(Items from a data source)
- - - - - - -
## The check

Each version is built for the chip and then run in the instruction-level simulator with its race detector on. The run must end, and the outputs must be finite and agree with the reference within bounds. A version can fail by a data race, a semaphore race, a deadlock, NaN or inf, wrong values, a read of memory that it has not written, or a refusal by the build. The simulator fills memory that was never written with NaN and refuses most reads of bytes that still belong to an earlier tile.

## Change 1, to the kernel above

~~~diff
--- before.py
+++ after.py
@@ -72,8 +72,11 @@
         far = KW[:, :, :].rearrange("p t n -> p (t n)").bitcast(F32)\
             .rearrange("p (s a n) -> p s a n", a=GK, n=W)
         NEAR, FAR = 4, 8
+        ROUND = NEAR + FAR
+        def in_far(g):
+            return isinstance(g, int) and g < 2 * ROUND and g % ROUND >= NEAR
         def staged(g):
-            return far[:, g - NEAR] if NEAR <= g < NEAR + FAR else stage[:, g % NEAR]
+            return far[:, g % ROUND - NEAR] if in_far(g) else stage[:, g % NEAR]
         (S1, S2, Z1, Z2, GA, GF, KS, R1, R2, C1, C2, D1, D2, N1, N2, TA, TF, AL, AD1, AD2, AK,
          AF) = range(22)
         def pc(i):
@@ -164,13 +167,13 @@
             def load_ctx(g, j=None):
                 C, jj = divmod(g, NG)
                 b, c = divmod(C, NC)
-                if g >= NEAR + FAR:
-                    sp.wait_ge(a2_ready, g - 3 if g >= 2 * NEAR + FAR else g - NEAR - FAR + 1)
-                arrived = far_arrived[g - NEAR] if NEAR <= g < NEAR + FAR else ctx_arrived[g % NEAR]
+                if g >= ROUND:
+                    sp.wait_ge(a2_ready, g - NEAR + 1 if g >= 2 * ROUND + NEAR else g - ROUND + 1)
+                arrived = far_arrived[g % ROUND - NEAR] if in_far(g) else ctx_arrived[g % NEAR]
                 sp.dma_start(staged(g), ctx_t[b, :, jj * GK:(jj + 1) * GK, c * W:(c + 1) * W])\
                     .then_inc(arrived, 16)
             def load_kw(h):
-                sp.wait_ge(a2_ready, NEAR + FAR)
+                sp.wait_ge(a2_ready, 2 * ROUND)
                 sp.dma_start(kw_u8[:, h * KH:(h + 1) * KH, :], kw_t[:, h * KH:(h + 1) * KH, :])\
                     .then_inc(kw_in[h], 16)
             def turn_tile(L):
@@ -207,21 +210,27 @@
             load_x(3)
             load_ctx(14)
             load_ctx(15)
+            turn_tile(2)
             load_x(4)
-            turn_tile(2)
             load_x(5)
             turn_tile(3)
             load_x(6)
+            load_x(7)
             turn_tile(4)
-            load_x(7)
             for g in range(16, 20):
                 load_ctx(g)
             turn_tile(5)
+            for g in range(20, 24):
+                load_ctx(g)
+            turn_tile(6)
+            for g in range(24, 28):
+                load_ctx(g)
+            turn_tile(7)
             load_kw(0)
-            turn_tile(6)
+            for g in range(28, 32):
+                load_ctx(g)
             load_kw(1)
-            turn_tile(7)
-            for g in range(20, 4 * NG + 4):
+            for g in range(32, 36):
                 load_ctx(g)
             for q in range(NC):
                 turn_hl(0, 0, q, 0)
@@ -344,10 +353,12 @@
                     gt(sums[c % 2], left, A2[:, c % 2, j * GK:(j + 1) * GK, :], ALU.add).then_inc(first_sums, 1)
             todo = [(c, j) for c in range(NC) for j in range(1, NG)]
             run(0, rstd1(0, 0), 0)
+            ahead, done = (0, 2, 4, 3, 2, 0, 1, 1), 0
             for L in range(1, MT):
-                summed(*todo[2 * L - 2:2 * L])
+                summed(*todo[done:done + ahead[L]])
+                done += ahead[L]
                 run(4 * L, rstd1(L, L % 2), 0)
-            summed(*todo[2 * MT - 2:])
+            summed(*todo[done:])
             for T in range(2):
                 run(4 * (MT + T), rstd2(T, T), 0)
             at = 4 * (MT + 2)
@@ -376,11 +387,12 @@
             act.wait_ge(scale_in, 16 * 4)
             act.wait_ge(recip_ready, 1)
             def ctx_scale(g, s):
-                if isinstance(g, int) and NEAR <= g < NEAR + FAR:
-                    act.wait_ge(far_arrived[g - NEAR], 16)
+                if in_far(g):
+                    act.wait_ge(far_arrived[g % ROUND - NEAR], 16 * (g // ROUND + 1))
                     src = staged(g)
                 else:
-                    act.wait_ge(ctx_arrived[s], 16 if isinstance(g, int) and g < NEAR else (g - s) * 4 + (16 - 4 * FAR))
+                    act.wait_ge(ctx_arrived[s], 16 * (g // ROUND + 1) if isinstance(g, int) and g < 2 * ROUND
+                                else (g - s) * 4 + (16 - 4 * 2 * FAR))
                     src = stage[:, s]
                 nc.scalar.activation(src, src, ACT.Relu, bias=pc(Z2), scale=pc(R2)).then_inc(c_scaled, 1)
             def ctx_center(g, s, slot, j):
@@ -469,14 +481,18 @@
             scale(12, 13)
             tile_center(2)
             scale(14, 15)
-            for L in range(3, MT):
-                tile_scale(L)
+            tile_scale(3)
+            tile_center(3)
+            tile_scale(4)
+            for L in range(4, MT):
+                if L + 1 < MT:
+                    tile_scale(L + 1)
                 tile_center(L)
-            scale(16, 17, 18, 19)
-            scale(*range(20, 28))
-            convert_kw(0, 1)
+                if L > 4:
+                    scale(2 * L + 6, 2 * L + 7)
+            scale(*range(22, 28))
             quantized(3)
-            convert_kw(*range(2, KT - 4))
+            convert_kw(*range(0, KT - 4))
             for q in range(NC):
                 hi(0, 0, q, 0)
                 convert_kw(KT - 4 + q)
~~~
- - - - - - -
List every line in the records above that contains the word "rearrange".

WRITTEN REPLY:
         far = KW[:, :, :].rearrange("p t n -> p (t n)").bitcast(F32)\
             .rearrange("p (s a n) -> p s a n", a=GK, n=W)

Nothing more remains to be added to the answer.